With more space, Herring could have made a more effective case -- and there is certainly much to be said about the excesses, stupidities, and injustices of the anticommunist wave of the early Cold War. But by presenting a simplified and one-sided account of a complicated phenomenon, Herring does a disservice both to his readers and to himself.

A VICTIM OF THE FORM

The greatest shortcoming in the book is due to Herring's regrettable tendency to lapse into the role of a newspaper editorialist. Faced with the need either to curtail his description of past events or to omit his judgment on the wisdom or foolishness of the men and measures at hand, Herring too often saves the editorial comment at the expense of the historical exposition. Much too frequently, and especially as the narrative approaches the present, Herring seems more concerned with telling the reader whom he likes rather than showing the reader what people did.

For some readers, Herring's political stance will appear a bit too reflexively and predictably liberal to be particularly enlightening; others will feel that he gets it mostly right. Even so, there is too much of it, and too much of anything is a grave fault in a book of this type. The fault is especially marked when Latin America comes to the fore. There is something about the region that brings out Herring's worst instincts as a writer -- much as, arguably, something in the region seems to bring out the worst in U.S. diplomats.

Unfortunately, although the occasional editorializing does not greatly diminish the value of this book for experienced scholars and advanced students, it does significantly reduce the value of it for use in introductory university courses. Additionally, Herring passes over events since 1989 with a very light hand: he devotes ten pages per year to the period from 1942 to 1952 but drops to only three pages per year once the Berlin Wall is down. For older readers who lived through that history, this makes sense. And intellectually, the choice is defensible; history and current events are not the same thing. For undergraduates, however, most of whom do not remember the debates over the invasion of Iraq, much less know why U.S. troops are in the Balkans, this is a serious gap.

These defects, however annoying, should be kept in perspective. There are great swaths of narrative where they do not appear, and where Herring's scholarship and historical imagination provide real insight into the past.
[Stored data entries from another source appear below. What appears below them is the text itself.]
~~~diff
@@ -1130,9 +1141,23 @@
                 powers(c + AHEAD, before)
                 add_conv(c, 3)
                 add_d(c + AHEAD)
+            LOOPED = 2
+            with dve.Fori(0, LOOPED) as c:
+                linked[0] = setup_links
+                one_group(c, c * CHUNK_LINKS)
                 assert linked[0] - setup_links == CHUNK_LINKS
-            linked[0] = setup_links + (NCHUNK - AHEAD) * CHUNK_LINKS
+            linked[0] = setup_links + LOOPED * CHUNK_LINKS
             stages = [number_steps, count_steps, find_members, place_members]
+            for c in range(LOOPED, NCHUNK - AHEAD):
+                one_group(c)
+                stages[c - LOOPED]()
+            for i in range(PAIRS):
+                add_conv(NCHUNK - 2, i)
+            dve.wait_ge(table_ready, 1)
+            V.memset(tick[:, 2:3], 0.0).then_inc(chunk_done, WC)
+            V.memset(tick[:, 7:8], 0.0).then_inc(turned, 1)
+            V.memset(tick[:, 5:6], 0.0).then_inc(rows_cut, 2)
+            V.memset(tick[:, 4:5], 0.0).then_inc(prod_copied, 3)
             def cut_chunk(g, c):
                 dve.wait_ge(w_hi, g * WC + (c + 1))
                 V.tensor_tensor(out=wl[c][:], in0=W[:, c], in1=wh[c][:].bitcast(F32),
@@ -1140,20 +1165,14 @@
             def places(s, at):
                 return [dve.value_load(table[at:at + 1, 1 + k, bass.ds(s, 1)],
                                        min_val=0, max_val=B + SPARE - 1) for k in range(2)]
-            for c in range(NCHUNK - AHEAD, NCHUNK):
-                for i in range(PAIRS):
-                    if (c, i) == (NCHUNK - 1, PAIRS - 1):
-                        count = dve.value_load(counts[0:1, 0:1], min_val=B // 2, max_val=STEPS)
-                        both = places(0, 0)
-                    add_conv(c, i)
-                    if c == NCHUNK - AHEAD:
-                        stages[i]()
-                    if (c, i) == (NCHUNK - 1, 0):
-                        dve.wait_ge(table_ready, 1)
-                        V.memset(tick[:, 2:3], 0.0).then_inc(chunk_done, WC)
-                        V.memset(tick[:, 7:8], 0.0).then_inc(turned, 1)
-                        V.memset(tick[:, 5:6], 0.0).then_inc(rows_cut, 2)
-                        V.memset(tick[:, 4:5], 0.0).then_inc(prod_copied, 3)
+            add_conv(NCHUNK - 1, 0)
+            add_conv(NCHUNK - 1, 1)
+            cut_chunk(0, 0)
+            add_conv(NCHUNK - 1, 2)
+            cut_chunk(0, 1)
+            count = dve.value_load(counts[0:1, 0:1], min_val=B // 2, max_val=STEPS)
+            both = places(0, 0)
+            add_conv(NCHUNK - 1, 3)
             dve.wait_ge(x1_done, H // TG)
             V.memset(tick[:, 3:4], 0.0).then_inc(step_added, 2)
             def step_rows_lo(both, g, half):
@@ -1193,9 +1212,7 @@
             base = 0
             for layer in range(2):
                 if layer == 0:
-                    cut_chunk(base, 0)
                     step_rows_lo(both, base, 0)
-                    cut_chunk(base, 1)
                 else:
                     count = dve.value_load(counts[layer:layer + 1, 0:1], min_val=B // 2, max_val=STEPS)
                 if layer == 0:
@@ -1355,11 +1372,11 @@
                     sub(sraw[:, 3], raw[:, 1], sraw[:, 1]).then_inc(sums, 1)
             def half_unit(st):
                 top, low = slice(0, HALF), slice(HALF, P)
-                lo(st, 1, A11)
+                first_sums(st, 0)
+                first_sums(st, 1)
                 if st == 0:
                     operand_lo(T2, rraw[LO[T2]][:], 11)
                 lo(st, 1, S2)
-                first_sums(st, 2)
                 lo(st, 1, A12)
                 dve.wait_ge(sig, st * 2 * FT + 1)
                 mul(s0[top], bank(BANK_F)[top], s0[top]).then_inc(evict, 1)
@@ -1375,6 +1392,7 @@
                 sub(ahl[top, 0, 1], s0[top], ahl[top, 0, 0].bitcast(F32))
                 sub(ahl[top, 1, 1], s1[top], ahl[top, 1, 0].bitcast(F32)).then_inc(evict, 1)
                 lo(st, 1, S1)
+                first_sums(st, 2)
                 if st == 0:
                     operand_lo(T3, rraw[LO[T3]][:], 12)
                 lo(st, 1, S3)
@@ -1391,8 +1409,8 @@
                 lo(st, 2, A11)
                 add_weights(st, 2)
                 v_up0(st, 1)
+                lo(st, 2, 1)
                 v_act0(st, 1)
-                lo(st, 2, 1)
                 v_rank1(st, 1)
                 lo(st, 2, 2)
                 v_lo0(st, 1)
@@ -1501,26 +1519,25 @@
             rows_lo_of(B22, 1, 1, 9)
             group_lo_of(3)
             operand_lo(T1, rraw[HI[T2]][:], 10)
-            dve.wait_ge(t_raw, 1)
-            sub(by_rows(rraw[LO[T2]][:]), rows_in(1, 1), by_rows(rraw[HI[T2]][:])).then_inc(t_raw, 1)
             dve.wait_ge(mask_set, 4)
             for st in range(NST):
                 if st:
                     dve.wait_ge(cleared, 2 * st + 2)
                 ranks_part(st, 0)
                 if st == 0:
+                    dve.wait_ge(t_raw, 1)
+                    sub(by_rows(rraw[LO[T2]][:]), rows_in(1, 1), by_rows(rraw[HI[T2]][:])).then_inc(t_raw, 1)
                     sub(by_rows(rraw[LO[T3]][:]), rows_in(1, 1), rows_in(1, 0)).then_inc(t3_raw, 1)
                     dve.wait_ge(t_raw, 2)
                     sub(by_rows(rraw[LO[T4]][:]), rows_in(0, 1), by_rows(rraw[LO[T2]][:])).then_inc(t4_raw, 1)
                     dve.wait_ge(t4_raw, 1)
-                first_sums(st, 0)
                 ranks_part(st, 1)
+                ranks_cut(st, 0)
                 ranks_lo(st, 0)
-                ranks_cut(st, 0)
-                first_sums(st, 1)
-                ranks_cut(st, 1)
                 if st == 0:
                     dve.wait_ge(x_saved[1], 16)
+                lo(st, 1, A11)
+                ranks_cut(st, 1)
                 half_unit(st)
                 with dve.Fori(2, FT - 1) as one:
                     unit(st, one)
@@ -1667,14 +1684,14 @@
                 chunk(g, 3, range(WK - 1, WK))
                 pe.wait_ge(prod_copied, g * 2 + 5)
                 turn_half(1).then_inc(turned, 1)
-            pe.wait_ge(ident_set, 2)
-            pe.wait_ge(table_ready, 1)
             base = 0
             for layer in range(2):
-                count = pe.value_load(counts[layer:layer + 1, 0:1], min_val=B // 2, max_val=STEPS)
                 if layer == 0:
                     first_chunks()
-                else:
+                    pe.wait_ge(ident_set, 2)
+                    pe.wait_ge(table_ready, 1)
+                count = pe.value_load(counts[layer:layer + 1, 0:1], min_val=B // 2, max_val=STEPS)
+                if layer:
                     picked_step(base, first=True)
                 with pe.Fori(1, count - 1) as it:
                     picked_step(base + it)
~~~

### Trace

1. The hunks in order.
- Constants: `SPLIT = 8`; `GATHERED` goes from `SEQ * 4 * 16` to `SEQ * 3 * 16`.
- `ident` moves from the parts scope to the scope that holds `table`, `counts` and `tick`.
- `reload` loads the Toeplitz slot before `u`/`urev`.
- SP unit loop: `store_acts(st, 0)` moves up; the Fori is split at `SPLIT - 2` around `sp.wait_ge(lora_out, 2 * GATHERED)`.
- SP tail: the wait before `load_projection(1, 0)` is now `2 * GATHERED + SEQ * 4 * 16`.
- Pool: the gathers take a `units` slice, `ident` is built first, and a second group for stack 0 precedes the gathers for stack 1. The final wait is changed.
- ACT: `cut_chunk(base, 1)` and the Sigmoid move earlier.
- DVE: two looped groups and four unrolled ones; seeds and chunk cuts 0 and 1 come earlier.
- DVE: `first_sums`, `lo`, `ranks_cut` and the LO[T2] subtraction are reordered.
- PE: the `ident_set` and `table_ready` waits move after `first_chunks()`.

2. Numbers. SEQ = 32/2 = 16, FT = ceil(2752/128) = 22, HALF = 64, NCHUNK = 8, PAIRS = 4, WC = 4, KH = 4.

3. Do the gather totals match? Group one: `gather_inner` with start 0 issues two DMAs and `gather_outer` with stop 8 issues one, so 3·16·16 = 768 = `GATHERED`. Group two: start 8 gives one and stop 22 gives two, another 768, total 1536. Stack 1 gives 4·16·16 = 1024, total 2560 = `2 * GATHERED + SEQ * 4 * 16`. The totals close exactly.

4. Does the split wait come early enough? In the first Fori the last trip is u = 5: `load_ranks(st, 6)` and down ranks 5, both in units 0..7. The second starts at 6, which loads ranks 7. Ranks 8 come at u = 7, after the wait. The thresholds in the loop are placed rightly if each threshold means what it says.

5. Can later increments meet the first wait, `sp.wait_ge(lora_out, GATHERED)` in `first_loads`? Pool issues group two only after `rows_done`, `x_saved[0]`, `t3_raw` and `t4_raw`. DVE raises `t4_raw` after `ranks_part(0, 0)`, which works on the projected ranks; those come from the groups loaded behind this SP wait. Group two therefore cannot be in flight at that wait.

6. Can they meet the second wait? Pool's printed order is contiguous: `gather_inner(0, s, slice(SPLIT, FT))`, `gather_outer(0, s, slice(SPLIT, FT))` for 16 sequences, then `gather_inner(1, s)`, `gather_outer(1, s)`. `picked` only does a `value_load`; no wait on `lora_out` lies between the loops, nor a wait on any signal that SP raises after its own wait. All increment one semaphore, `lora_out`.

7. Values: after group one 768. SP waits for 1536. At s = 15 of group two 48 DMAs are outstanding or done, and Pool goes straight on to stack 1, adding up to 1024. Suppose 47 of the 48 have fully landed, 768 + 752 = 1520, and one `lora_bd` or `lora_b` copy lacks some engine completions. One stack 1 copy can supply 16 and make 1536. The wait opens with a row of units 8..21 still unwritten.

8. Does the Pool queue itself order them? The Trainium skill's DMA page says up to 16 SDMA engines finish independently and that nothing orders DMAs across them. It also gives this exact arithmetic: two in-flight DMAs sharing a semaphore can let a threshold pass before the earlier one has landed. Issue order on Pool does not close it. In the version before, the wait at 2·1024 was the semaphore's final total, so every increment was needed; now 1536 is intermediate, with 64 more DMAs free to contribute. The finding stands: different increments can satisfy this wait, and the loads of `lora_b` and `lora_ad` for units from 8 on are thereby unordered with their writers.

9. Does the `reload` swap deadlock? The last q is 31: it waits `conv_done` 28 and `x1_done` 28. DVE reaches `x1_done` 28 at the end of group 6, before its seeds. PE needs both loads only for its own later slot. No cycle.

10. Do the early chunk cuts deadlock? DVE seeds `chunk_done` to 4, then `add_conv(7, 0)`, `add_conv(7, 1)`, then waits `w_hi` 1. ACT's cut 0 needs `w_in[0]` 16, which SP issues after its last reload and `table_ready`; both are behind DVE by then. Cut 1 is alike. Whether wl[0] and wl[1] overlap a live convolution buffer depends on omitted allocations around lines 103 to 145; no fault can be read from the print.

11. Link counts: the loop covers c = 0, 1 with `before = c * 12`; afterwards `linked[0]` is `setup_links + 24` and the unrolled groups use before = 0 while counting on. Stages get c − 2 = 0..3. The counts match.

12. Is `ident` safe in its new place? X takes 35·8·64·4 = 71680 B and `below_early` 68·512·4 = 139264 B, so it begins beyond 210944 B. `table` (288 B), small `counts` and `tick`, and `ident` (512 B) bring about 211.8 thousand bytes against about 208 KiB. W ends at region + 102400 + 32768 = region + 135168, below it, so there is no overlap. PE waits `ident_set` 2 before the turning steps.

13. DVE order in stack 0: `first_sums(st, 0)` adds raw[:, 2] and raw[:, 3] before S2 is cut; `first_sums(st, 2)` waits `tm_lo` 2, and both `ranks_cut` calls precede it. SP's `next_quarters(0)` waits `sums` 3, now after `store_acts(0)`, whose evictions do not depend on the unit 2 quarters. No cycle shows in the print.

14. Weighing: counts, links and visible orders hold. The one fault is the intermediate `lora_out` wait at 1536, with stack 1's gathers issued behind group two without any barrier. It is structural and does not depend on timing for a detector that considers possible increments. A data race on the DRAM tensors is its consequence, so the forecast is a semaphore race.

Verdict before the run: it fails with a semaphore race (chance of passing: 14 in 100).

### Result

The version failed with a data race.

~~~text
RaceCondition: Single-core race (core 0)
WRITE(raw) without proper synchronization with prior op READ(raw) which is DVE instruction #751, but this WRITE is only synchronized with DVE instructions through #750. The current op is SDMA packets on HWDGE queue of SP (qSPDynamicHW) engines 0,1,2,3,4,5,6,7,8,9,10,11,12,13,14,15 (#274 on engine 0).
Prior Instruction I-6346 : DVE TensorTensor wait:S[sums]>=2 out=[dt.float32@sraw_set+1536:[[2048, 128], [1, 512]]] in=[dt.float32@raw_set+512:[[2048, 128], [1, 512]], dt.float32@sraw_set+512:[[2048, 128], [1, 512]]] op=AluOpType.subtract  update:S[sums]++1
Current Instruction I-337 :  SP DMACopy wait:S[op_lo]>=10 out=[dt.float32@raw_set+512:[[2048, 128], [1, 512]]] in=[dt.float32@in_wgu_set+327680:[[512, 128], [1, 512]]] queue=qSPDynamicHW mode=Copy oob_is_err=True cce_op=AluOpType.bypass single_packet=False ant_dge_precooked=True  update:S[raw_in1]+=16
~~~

Moreover, Herring is one of a handful of U.S. historians who can write clearly, comprehensibly, and even entertainingly about obscure topics. It is one thing to write a scintillating book about the Founding Fathers and great events; it is much, much harder to guide a reader through the policies and hopes of secretaries of state whose names, to the general reader, are obscure. His observations are often fresh, his research indefatigable.

In the end, one feels that Herring is a victim of the form -- that the whole enterprise of condensing U.S. history into a single volume of straight narrative must now be abandoned. At nearly a thousand pages, Herring's account is too long for the casual reader and too short for the specialist. American history gets longer every year; the next writer who undertakes this necessary but thankless task will have an even harder time.